“Berkatalah aku kepada mereka: “Kamu lihat kemalangan yang kita alami, yakni Yerusalem telah menjadi reruntuhan dan pintu-pintu gerbangnya telah terbakar. Mari, kita bangun kembali tembok Yerusalem, supaya kita tidak lagi dicela.”
(Nehemia 2: 17)
Pesta Demokrasi sudah berakhir dan hasilnya pun sudah diumumkan, namun pesta demokrasi tersebut menyisakan kesedihan bagi keluarga ‘Pahlawan Demokrasi’, demikian pemerintah RI menyebut para korban petugas KPPS yang meninggal setelah menjalankan tugas mulia ini. Saya pun ikut merasakan kelelahan pada saat bertugas sebagai petugas KPPS. Ketika hasil Pemilu tersebut diumumkan, ada perasaan lega dan bangga sudah ikut bersumbangsih dalam menyukseskan pelaksanaan Pemilu di bumi pertiwi ini. Tapi sungguh di luar dugaan bahwa pengumuman hasil pesta demokrasi tersebut mengundang reaksi dari beberapa kelompok orang yang merasa tidak puas dengan hasil Pemilu. Sungguh menyedihkan ketika bangsa yang sedang berproses memperbaiki diri ini, harus menerima kenyataan bahwa demokrasi belum berjalan secara utuh di negeri ini. Masih begitu banyak kepentingan kelompok atau golongan yang berperan ketimbang kepentingan rakyat.

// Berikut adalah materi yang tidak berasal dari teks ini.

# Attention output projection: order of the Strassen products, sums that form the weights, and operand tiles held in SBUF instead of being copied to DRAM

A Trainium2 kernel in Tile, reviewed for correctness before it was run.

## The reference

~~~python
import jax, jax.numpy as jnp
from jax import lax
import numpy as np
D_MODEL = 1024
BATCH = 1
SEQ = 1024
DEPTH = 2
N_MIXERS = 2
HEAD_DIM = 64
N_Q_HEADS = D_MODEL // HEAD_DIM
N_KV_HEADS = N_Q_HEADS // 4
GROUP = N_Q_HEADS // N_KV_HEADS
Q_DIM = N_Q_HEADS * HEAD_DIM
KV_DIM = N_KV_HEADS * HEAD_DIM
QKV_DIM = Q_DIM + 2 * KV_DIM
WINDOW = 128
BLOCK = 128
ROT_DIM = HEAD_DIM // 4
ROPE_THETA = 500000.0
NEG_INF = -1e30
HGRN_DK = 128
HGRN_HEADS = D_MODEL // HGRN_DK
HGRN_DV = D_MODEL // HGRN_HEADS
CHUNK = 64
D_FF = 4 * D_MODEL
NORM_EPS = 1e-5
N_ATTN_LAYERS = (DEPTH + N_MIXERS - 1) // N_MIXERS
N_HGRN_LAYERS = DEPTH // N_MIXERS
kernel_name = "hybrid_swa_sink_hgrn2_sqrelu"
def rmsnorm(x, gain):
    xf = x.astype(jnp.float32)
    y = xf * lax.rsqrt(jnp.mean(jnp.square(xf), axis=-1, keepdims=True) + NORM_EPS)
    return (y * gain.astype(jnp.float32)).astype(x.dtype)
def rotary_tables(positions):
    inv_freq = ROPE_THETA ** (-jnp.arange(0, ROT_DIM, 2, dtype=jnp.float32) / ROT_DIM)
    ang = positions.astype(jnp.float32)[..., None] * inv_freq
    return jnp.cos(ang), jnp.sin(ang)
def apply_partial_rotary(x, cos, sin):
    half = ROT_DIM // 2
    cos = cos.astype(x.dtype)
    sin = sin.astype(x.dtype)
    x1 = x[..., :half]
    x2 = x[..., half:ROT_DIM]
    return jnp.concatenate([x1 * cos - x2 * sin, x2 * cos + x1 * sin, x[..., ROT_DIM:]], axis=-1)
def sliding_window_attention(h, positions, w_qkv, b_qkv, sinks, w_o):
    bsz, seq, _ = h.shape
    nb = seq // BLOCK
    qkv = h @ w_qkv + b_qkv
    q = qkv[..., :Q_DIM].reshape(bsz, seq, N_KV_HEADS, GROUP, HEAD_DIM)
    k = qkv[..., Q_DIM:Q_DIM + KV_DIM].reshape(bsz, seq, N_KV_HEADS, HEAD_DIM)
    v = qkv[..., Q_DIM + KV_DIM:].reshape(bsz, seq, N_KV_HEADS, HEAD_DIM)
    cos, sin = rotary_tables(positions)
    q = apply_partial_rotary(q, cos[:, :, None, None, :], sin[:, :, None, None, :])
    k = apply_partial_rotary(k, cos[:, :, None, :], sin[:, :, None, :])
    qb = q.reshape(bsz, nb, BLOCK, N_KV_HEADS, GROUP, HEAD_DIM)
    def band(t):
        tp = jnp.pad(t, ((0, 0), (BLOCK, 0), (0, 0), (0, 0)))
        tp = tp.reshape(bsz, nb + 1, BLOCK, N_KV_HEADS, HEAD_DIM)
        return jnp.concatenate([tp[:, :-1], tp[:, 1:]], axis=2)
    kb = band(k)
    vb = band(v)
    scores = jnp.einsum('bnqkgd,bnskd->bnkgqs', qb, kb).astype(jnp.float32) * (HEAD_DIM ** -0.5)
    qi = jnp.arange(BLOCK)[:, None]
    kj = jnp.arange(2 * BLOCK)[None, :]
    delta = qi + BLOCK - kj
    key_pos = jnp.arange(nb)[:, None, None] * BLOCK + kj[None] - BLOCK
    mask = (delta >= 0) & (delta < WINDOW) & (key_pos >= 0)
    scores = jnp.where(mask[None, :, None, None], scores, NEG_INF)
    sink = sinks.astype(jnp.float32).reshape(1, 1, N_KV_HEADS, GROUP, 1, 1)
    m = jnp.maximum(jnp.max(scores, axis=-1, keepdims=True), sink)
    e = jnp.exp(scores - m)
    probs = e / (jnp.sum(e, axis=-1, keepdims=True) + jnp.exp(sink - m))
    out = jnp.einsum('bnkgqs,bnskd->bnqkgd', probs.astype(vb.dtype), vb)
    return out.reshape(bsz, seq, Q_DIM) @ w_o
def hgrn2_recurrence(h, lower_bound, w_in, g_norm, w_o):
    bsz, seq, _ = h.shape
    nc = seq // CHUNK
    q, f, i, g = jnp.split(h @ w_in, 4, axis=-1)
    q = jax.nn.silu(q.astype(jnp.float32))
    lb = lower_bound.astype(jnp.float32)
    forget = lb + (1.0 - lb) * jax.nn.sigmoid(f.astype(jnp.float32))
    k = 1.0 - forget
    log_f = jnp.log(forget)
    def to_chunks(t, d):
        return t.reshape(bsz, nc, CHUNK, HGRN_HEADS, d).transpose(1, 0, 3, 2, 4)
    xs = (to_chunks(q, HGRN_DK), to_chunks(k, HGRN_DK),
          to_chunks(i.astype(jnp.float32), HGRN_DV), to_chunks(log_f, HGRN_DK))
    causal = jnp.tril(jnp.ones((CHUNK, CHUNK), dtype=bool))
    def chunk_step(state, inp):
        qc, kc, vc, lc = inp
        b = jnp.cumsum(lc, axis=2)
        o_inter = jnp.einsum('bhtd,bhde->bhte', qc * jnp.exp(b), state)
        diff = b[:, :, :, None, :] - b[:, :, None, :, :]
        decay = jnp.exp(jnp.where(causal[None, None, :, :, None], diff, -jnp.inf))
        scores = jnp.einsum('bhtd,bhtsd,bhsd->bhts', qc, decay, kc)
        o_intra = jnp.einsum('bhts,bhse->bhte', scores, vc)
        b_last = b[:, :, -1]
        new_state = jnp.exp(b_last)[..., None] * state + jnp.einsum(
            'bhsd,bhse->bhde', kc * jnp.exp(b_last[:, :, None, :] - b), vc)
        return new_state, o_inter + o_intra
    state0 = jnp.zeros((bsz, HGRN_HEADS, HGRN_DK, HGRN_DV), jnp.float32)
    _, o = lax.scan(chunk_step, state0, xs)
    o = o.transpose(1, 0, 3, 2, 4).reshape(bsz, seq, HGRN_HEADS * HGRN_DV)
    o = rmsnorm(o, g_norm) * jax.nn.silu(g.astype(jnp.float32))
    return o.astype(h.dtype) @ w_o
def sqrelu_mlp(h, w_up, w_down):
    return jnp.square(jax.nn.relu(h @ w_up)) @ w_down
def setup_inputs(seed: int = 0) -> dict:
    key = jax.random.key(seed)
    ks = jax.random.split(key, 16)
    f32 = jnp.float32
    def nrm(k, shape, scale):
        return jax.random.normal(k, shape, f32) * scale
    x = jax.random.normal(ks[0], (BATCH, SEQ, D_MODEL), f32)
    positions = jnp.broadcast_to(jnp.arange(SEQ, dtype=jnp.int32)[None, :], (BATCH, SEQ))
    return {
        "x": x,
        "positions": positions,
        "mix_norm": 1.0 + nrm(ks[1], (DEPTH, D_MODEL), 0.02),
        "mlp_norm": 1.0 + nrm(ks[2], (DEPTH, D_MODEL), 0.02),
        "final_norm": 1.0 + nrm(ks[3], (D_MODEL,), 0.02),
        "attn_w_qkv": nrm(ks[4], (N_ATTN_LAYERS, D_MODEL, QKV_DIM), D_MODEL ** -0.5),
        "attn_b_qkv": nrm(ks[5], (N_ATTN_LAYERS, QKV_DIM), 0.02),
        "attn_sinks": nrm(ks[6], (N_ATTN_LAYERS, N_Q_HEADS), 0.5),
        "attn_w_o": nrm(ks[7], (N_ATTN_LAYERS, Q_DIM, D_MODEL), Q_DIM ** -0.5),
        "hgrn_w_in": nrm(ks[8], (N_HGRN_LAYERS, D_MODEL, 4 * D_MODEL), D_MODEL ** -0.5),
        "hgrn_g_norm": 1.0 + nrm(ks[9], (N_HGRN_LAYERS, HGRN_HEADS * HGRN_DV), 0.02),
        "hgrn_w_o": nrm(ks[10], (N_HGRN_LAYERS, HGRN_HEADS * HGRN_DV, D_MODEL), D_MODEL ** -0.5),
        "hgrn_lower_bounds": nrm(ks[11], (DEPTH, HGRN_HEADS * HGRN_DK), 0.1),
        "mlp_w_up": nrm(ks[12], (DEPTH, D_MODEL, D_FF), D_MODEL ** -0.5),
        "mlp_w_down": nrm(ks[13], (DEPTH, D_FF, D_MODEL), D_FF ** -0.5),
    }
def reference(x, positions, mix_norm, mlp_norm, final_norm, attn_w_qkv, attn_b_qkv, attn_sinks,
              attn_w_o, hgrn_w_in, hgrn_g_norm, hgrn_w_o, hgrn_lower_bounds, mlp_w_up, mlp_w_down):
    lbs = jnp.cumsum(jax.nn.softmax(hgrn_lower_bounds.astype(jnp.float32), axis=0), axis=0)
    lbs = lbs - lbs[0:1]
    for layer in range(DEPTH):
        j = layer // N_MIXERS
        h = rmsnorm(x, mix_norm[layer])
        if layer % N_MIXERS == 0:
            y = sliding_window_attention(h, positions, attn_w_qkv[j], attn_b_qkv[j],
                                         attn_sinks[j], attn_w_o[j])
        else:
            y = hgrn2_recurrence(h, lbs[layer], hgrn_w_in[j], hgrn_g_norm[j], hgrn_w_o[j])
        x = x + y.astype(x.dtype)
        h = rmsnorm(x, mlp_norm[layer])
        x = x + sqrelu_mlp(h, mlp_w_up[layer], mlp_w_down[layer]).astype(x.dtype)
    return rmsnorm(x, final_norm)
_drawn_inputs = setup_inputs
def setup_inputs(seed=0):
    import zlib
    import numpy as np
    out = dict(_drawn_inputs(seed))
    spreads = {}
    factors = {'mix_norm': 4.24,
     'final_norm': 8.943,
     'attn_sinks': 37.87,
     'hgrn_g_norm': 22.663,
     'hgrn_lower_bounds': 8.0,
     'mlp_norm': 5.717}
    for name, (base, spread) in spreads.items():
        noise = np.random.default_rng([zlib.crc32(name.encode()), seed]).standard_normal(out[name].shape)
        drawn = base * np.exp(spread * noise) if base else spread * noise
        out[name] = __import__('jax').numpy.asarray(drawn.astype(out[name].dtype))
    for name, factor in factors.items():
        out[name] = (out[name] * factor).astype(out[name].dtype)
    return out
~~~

Peristiwa 21 – 22 Mei 2019 yang lalu merupakan bukti nyata bahwa demokrasi belum berjalan secara utuh di bumi Indonesia ini. Beberapa kelompok kepentingan yang menyerang petugas dan melakukan pengrusakan fasilitas umum, menggambarkan bahwa proses demokrasi yang seharusnya mengedepankan kepentingan rakyat, telah terkoyak oleh ambisi, amarah dan kekuasaan beberapa kelompok kepentingan. Peristiwa ini mengingatkan saya akan kisah robohnya tembok Yerusalem pada masa pemerintahan Raja Nebukadnezar yang kemudian dibangun kembali oleh Nabi Nehemia, seperti tertulis dalam Nehemia 2: 17, “Berkatalah aku kepada mereka: “Kamu lihat kemalangan yang kita alami, yakni Yerusalem telah menjadi reruntuhan dan pintu-pintu gerbangnya telah terbakar. Mari, kita bangun kembali tembok Yerusalem, supaya kita tidak lagi dicela.”

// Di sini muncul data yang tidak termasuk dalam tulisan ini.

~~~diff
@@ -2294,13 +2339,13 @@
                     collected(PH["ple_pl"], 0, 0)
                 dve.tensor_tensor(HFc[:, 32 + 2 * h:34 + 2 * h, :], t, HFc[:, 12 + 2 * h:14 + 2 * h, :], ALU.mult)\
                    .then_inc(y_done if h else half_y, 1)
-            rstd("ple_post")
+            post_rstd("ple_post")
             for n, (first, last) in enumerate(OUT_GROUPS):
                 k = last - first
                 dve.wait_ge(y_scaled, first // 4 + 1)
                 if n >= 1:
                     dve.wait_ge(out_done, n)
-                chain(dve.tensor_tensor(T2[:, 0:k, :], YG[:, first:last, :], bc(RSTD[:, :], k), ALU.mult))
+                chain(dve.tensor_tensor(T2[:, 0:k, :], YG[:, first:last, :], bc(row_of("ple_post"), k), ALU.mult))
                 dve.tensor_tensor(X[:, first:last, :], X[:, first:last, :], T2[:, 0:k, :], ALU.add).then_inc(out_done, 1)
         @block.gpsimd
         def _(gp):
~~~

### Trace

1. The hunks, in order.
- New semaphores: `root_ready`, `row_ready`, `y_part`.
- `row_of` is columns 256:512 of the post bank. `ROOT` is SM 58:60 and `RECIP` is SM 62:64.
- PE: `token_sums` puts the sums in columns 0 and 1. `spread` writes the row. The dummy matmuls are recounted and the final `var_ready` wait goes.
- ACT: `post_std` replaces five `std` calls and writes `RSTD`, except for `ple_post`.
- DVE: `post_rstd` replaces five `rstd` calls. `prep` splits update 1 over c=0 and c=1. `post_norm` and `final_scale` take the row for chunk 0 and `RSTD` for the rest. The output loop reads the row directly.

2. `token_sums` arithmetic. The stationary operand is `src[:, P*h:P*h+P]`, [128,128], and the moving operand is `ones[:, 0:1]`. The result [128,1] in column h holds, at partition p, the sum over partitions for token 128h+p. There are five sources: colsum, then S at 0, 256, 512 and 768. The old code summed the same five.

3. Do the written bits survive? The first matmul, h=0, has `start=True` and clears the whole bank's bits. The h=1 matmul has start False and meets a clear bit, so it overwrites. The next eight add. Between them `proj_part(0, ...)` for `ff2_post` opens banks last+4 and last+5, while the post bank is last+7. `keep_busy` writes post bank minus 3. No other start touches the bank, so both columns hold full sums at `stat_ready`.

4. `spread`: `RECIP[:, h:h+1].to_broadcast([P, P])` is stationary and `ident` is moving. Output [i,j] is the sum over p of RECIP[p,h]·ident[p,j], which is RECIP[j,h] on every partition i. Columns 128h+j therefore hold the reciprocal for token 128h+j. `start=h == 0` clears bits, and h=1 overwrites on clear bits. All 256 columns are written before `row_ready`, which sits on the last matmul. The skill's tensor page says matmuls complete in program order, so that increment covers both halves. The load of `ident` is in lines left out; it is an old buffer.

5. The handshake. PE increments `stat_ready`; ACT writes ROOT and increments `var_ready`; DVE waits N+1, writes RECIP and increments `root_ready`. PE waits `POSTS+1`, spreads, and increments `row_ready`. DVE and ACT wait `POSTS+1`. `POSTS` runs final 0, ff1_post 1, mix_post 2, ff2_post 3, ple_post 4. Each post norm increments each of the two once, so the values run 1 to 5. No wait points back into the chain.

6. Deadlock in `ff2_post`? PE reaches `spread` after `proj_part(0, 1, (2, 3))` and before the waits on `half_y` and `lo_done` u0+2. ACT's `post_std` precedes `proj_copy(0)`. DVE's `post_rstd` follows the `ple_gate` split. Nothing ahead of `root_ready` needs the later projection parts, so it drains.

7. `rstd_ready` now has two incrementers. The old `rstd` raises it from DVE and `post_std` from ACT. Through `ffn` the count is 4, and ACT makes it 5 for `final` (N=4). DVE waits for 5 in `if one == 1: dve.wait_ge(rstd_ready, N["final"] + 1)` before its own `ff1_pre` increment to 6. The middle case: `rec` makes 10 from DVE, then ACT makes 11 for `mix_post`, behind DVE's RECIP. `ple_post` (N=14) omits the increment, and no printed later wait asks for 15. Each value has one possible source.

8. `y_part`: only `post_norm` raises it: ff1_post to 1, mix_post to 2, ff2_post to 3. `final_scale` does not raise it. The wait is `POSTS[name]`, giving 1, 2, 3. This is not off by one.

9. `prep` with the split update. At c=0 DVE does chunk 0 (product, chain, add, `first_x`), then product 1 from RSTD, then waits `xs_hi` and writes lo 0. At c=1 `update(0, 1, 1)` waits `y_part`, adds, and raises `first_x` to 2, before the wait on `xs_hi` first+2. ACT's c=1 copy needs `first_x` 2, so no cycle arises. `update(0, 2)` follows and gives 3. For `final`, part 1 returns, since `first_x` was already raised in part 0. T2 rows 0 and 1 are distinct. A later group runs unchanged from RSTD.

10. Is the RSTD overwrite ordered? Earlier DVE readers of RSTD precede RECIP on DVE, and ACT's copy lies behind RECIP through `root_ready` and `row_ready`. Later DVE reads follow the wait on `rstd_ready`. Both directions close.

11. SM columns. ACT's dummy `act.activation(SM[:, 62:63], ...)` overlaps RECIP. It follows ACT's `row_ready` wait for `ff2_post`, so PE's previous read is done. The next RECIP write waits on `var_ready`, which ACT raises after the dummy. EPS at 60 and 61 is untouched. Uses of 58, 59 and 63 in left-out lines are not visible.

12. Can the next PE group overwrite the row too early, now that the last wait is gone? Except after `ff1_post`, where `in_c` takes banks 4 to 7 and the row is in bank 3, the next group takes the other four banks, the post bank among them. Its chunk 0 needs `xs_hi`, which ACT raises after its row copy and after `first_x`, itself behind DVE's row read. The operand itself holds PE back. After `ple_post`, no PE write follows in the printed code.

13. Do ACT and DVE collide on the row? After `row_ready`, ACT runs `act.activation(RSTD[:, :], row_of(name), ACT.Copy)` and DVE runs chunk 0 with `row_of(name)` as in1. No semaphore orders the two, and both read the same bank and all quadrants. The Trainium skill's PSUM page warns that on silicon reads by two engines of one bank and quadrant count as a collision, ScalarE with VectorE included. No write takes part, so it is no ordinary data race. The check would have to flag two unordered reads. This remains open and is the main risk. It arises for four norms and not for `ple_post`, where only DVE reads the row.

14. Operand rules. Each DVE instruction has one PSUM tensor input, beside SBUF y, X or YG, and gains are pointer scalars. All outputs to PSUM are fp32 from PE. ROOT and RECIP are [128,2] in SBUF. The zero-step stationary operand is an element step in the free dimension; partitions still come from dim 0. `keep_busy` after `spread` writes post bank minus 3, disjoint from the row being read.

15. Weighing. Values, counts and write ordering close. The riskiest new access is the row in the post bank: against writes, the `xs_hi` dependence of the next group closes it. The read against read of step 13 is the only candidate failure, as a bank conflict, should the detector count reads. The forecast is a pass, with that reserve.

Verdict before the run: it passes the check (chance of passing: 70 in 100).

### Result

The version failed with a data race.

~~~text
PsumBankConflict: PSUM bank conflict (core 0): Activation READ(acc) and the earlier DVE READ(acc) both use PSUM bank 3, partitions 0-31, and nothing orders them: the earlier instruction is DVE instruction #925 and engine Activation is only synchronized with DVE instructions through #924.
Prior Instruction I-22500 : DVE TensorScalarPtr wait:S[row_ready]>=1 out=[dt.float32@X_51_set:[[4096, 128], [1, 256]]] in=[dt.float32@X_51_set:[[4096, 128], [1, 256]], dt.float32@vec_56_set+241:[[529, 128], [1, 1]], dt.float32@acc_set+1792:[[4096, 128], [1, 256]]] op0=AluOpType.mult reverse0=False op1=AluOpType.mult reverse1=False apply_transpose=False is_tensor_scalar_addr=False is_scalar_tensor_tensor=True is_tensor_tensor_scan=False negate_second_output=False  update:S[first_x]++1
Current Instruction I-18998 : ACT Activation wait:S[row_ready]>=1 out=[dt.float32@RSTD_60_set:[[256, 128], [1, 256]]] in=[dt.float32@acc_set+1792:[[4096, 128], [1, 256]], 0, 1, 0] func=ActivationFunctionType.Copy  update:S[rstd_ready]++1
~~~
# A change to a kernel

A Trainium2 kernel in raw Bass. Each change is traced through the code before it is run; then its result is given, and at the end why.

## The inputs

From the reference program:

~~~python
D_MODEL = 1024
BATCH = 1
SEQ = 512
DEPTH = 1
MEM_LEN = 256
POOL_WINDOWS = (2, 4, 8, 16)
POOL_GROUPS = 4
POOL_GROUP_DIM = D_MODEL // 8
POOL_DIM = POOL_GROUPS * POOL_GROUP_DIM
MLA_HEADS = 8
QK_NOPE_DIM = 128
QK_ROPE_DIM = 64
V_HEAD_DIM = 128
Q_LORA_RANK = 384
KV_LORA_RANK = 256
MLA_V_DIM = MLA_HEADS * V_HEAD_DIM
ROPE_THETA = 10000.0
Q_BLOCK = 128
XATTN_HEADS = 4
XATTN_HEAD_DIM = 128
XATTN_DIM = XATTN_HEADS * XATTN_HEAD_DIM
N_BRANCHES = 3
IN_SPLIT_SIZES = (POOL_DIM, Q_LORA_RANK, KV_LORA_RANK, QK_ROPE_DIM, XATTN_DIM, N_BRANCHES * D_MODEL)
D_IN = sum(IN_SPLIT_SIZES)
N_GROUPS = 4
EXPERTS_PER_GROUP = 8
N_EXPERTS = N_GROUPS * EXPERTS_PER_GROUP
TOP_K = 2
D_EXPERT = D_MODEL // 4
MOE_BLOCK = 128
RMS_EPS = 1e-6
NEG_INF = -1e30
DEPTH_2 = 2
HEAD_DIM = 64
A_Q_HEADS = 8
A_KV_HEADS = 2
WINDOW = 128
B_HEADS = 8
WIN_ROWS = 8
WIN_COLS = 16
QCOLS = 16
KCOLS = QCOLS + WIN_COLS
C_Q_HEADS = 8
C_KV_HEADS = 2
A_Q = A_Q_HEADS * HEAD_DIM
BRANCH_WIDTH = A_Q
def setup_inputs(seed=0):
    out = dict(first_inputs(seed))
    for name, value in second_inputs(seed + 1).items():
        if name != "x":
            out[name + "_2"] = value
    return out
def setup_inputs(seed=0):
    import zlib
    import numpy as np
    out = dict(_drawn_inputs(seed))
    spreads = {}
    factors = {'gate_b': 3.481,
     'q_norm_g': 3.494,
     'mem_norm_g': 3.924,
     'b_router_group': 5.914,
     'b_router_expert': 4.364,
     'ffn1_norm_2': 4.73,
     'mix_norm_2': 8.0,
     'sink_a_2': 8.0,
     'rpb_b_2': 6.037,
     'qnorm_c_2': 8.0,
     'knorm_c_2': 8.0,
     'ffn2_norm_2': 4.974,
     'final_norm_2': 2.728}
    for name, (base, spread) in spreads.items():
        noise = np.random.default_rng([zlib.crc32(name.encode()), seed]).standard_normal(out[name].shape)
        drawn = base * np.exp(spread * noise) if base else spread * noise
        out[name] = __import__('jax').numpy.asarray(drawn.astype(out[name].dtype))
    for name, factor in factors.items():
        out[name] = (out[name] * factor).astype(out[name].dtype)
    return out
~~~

Kesedihan Nabi Nehemia saat itu, juga sama dirasakan oleh rakyat Indonesia pada saat ini. Kedamaian yang diharapkan setelah pesta demokrasi usai serasa hanya jadi angan-angan belaka ketika ibukota ini diserang secara membabi-buta oleh para provokator. Hal ini mengakibatkan lumpuhnya perekonomian di Ibukota selama dua hari. Banyak perkantoran memilih meliburkan karyawannya karena alasan untuk menjaga keselamatan karyawannya serta disebabkan beberapa akses menuju daerah perkantoran dipenuhi oleh para demonstran. Damai yang harusnya kita rasakan bersama seolah hilang bersamaan dengan kemarahan sekelompok orang.
Biarlah peristiwa pahit dari akhir pesta demokrasi menjadi pekerjaan rumah bagi kita, sebagai bangsa, untuk terus berupaya menciptakan pesta demokrasi yang sehat. Kita pun diingatkan melalui kekisruhan yang terjadi, betapa pentingnya menjadi orang atau komunitas yang membawa damai. Biarlah setiap kita belajar meneladani hidup Kristus yang lebih dahulu mengasihi kita untuk terus membagikan cinta kasih Tuhan kepada semua orang yang kita jumpai dalam ziarah hidup kita. Kiranya kasih Kristus sendiri yang memampukan kita untuk terus menjadi pembawa damai. Soli Deo Gloria.